Provided records START

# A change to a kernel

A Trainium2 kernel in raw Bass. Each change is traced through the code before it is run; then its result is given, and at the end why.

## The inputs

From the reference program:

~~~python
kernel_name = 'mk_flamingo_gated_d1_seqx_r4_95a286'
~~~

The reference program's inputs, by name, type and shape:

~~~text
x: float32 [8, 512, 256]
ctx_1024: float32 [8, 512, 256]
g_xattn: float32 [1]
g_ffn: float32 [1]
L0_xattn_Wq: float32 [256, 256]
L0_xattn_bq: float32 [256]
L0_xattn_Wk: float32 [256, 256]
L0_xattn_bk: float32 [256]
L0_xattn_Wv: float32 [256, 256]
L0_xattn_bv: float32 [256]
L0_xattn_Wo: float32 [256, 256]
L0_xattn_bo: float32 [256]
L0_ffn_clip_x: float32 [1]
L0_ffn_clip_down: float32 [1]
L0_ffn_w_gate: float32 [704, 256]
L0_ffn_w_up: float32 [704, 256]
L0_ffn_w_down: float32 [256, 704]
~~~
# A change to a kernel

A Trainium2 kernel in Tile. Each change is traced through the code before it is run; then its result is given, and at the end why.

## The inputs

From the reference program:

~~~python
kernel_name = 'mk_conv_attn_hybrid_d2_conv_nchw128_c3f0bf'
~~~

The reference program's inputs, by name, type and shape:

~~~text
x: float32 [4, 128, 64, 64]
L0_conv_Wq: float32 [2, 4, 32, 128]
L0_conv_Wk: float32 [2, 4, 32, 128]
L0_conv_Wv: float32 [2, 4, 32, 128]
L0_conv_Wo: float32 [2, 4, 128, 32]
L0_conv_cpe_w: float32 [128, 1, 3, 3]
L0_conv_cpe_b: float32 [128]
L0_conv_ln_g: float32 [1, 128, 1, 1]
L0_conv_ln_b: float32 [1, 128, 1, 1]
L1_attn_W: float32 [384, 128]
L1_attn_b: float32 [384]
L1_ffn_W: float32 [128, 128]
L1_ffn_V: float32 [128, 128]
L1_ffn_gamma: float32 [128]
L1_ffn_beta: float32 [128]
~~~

Provided records END

Instructions to follow:
What belongs in the answer is each line from the listing above that contains "result".

Problem solution:
A Trainium2 kernel in raw Bass. Each change is traced through the code before it is run; then its result is given, and at the end why.
A Trainium2 kernel in Tile. Each change is traced through the code before it is run; then its result is given, and at the end why.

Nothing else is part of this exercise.